__Data excerpts__:
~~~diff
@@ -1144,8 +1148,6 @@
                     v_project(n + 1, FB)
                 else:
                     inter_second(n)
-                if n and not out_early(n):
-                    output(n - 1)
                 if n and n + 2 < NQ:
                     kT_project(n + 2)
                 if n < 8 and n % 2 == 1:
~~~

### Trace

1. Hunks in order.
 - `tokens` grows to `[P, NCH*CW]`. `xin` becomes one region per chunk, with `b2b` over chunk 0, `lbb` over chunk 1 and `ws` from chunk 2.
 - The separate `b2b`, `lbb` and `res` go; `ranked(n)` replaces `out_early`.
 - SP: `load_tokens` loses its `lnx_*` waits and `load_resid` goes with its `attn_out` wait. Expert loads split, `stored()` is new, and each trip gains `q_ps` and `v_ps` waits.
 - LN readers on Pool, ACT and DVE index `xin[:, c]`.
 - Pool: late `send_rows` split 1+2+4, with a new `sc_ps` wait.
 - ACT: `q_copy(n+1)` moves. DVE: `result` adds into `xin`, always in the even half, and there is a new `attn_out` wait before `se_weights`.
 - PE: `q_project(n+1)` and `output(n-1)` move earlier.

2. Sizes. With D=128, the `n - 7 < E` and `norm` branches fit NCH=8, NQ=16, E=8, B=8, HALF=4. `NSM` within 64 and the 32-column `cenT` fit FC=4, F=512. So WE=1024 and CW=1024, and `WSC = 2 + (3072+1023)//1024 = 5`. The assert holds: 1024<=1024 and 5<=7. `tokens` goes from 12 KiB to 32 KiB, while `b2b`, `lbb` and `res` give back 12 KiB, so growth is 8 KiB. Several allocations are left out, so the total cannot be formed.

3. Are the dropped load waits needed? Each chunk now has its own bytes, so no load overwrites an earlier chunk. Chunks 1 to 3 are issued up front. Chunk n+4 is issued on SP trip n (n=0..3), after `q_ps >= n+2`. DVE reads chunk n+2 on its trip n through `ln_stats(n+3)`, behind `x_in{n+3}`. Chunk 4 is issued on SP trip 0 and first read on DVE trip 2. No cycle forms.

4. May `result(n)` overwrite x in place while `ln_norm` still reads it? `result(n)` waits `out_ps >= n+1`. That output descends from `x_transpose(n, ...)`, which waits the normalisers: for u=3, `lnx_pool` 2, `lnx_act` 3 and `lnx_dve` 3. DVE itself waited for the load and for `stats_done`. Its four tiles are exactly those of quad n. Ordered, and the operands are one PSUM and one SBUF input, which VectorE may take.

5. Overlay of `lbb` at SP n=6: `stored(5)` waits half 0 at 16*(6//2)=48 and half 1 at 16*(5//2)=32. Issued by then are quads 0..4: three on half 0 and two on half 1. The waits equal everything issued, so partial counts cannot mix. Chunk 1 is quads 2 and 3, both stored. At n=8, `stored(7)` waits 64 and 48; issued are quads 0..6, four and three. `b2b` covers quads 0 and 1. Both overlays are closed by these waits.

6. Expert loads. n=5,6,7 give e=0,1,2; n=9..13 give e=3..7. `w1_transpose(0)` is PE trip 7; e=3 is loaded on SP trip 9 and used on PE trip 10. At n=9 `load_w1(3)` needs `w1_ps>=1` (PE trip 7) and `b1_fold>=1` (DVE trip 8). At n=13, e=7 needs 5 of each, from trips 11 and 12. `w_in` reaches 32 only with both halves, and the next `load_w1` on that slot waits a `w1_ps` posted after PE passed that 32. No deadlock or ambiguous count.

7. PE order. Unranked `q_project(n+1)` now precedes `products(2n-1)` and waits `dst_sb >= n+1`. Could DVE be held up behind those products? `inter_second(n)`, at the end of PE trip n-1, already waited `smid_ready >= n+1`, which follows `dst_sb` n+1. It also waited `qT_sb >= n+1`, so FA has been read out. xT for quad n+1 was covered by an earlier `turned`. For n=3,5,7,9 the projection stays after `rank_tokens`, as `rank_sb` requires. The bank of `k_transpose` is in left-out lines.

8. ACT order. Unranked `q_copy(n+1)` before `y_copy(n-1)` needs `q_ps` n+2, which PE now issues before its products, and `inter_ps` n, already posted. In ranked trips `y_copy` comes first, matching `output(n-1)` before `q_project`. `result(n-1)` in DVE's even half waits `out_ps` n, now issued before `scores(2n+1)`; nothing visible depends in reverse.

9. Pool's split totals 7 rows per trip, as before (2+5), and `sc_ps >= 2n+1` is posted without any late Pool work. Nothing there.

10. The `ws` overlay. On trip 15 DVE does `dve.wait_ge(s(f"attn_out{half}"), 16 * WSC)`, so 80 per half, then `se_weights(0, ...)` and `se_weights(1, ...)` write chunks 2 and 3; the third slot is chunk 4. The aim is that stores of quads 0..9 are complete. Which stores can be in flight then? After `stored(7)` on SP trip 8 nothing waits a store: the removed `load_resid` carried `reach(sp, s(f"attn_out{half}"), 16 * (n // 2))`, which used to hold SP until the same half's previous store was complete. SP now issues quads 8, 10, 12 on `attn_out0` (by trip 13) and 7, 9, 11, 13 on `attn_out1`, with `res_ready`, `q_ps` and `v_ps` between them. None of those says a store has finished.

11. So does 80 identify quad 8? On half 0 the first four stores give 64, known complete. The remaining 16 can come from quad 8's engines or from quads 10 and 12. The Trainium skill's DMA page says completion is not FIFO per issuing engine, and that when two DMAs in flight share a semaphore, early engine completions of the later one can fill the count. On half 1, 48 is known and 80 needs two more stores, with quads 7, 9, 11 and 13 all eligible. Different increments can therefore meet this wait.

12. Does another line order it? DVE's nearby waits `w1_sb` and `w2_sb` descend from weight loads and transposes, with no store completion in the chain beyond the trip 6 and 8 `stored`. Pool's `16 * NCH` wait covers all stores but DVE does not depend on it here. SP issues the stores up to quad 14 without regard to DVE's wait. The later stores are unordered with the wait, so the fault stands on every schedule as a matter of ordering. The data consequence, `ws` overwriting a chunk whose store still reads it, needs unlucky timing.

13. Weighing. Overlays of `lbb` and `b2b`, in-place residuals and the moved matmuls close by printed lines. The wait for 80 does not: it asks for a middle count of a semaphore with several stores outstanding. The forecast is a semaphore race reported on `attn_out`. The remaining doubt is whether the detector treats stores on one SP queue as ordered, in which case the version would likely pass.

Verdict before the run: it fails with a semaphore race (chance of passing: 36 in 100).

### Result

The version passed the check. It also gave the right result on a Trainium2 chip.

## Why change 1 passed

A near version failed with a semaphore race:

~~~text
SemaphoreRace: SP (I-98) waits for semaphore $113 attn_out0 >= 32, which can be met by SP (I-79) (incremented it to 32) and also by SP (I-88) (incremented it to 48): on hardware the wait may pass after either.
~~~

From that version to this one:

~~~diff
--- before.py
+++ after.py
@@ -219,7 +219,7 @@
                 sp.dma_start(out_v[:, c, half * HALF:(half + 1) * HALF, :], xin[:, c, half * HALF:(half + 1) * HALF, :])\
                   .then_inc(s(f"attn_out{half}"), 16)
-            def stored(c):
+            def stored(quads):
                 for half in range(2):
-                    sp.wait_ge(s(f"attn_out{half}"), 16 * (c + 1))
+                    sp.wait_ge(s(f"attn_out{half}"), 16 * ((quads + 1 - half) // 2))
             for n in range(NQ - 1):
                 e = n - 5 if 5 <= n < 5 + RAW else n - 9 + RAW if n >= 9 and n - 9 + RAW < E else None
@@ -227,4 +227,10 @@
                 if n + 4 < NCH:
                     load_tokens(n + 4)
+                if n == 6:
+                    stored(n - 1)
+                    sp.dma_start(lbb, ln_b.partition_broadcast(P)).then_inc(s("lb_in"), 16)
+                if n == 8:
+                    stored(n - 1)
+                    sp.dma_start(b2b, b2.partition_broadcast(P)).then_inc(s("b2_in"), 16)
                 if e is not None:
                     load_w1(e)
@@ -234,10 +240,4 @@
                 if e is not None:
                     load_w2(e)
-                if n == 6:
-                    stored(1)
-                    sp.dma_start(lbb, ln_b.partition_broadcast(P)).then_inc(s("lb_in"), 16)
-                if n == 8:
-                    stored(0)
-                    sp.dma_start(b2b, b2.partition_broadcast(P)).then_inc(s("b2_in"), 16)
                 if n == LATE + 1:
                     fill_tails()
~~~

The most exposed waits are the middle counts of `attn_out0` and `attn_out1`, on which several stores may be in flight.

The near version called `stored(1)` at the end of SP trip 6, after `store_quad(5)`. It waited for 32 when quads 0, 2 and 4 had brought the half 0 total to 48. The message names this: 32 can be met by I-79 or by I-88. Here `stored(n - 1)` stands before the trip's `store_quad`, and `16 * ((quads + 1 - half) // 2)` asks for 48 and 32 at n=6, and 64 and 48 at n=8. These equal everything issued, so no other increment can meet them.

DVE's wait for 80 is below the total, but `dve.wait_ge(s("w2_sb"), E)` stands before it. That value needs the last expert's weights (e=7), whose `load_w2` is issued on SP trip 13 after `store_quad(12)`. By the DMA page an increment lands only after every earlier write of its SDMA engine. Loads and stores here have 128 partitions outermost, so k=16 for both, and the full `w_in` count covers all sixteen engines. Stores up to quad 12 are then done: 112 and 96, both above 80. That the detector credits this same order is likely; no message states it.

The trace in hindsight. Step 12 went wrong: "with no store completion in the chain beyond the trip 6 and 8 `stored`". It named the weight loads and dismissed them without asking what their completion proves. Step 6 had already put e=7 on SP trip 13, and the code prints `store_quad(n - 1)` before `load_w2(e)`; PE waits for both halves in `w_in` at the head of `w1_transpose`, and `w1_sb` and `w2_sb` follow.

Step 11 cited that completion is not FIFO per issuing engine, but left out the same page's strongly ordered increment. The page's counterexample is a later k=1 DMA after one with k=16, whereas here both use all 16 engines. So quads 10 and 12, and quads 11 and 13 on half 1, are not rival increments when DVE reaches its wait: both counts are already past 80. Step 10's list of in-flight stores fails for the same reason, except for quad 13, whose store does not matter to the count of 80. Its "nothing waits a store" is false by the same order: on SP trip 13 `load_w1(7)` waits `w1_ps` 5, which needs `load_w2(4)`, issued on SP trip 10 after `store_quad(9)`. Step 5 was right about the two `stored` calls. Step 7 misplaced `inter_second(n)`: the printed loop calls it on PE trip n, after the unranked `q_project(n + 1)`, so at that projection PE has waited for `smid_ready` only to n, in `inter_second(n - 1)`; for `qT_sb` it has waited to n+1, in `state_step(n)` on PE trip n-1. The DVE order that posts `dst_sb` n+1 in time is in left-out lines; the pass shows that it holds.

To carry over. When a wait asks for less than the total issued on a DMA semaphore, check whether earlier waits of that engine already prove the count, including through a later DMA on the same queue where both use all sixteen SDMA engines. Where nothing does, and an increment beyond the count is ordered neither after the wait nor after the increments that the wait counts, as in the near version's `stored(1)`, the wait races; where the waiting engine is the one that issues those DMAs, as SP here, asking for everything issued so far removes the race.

__What the task asks__:
Could you set down, word for word, only the lines above from the line with "from chunk 2." to the line with "- The separate", including both?

__Task response__:
 - `tokens` grows to `[P, NCH*CW]`. `xin` becomes one region per chunk, with `b2b` over chunk 0, `lbb` over chunk 1 and `ws` from chunk 2.
 - The separate `b2b`, `lbb` and `res` go; `ranked(n)` replaces `out_early`.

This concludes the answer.